When the Operators of OCP was installed this part didn't exist into csi-rbdplugin-provisioner yaml file.: securityContext: privileged: true I added it as a workaround of my issue. I'm working with an IBMers and he is working with the development team of ibm-spectrum-scale. I will send you their answer.
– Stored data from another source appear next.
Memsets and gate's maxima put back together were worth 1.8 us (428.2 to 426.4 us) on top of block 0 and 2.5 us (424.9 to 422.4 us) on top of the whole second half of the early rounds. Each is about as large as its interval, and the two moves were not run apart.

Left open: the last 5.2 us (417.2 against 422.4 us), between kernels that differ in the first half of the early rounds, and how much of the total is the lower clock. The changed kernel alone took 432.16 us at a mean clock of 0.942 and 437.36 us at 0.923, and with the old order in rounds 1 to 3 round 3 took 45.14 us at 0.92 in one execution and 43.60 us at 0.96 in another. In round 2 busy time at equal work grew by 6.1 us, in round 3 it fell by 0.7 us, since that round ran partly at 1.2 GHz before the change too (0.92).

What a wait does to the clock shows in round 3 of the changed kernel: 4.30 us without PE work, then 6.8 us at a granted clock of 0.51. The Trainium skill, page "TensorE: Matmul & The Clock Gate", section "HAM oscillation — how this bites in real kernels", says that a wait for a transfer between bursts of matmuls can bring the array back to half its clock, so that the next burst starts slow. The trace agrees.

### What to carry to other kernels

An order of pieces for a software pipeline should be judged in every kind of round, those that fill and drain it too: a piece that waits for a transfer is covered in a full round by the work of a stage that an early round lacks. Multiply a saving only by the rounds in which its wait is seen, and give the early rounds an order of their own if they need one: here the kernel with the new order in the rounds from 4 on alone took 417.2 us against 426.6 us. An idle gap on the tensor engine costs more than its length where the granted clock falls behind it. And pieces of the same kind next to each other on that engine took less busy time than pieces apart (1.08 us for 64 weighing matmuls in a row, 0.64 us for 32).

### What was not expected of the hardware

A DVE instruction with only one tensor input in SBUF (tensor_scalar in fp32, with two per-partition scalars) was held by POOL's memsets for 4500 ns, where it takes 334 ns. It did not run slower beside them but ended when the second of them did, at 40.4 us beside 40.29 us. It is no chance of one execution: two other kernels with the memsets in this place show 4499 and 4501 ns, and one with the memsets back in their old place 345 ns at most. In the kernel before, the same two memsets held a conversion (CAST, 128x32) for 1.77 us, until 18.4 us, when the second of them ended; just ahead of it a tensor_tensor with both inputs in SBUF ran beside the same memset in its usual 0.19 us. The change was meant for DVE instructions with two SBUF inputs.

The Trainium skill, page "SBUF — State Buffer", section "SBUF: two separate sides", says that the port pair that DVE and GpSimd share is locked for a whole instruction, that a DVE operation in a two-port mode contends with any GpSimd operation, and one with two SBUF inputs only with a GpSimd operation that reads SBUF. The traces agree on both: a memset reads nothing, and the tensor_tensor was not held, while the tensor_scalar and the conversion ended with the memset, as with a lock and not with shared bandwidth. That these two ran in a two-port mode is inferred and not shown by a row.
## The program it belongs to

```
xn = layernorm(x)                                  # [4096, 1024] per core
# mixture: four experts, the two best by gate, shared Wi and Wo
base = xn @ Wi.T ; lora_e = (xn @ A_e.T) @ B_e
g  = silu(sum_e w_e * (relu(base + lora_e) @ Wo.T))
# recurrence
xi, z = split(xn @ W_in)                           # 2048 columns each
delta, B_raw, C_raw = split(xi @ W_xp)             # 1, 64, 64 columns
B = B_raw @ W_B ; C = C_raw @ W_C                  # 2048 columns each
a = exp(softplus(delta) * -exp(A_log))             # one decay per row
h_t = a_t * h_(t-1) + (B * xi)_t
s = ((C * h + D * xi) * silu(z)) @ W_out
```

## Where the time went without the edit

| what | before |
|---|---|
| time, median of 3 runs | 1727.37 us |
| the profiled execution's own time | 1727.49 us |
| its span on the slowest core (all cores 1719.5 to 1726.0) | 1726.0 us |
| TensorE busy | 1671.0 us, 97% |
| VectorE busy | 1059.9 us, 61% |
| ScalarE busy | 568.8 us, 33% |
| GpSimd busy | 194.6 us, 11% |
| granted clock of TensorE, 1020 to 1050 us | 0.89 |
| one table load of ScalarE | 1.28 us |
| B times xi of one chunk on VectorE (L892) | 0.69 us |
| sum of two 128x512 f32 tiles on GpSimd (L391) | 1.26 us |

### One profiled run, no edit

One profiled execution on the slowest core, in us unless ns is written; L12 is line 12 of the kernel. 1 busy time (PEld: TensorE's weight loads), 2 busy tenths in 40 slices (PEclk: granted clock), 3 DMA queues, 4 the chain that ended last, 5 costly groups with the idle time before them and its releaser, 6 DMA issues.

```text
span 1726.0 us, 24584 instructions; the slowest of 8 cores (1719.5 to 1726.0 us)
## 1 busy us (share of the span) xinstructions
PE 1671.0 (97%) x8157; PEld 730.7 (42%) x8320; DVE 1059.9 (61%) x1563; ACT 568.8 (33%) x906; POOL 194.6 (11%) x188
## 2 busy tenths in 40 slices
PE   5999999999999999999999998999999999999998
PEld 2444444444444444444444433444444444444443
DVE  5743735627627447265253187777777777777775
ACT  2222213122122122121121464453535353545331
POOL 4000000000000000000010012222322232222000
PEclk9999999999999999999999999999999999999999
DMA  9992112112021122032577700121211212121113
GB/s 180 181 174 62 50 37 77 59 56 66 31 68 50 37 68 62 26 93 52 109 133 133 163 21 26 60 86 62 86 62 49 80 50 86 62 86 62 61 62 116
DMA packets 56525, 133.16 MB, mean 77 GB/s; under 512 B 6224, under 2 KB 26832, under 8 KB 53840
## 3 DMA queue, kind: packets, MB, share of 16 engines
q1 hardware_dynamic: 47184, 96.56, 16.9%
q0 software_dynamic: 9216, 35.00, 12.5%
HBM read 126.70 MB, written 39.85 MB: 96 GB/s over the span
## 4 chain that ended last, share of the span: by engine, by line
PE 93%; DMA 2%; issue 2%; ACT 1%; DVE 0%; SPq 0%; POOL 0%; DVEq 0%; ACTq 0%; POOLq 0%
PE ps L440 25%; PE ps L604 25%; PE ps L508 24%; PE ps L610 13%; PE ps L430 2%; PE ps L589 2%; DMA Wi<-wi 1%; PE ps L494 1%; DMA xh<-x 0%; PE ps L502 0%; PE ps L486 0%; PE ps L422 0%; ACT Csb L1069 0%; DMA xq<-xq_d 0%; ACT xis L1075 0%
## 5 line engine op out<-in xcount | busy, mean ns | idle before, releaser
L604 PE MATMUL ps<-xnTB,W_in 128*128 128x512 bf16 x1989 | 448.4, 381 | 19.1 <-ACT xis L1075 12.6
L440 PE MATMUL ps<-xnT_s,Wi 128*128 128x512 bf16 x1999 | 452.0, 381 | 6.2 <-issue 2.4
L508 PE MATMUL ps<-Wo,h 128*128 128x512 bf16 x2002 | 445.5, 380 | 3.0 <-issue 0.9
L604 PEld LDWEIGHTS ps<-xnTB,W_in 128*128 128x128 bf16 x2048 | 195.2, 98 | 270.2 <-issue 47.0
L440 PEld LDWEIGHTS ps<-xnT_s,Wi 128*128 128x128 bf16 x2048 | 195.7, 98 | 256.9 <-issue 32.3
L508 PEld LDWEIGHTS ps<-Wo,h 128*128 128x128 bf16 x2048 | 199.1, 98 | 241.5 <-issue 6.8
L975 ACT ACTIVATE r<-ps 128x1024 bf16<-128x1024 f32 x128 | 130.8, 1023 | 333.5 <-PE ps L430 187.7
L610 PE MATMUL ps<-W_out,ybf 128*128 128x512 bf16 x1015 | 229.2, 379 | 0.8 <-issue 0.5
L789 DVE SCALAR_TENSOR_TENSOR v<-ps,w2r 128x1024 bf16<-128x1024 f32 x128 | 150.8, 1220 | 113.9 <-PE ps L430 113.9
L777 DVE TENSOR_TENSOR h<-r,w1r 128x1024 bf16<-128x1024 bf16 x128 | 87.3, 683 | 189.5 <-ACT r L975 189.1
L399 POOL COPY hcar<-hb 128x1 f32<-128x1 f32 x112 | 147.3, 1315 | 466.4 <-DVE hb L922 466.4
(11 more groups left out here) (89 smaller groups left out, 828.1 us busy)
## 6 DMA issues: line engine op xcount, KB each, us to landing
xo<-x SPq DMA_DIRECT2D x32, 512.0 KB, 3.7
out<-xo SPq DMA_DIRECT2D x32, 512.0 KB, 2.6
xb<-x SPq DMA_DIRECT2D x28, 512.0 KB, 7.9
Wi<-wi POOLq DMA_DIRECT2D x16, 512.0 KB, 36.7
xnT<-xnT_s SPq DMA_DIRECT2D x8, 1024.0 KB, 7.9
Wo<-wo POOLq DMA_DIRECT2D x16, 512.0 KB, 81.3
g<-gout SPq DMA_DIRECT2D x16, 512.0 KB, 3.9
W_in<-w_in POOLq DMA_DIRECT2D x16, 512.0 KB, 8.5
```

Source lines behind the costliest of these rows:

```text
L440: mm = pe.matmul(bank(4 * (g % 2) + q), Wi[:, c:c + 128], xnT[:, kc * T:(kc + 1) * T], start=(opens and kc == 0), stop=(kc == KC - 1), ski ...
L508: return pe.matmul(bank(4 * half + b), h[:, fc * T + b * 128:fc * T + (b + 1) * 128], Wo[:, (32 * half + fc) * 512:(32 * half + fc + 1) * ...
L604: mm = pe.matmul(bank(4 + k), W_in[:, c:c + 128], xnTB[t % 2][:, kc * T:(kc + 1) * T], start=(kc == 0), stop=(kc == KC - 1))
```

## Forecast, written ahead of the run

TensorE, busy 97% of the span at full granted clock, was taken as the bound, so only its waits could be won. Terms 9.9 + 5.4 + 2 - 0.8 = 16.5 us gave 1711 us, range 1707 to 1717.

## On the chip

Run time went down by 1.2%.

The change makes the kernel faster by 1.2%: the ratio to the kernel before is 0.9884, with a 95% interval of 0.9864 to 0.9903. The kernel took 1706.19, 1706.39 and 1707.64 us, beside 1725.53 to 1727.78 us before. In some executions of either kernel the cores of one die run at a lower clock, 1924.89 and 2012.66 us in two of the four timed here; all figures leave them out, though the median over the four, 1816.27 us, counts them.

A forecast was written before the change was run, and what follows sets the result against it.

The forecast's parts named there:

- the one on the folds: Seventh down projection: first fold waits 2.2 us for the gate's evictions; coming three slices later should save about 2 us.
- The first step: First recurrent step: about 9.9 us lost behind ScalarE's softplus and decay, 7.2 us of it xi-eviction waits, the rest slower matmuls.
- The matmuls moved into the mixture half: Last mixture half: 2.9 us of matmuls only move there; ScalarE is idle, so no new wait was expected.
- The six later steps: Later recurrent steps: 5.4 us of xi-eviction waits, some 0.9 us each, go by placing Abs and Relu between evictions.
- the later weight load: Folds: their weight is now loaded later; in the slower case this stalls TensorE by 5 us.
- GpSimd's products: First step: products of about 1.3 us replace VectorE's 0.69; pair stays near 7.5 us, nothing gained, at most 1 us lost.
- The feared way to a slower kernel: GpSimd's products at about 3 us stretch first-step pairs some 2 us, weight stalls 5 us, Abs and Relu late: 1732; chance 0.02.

The Last news I received this morning is : IBM lab solved the problem. The problem was generated with the IBM SPECTRUM SCALE part. See the email sent yesterday. This ticket can be closed.
Hi, I'm facing the same problem in my OCS deployment. Could I know what causes this issue?
@Shirisha Do you have the cluster which I can use to check few things?
Attaching the must-gather for this cluster
Created attachment 1798608 [details] ocs must gather Attaching must-gather of the cluster
Shirisha, The SCC here is `openshift.io/scc: hostaccess` which cause the failure. Can you tell me what accesses are on it ? and if possible revert the SCC to `rook-ceph-csi`?
(In reply to Humble Chirammal from comment #29) > Shirisha, The SCC here is `openshift.io/scc: hostaccess` which cause the > failure. > > Can you tell me what accesses are on it ? and if possible revert the SCC to > `rook-ceph-csi`? Considering `default` hostaccess is the SCC mentioned here, below are the default perm set on this: hostaccess false [] MustRunAs MustRunAsRange MustRunAs RunAsAny <none> false [configMap downwardAPI emptyDir hostPath persistentVolumeClaim projected secret] This looks as a replica of `ibm-spectrum-scale-restricted` scc where similar issue got reported in this bugzilla.
Hi, these commands were run on the cluster before the install oc adm policy add-scc-to-group anyuid system:authenticated oc adm policy add-scc-to-group hostaccess system:authenticated oc adm policy add-scc-to-user anyuid system:serviceaccount:myproject:mysvcacct Could this be the cause of the issue?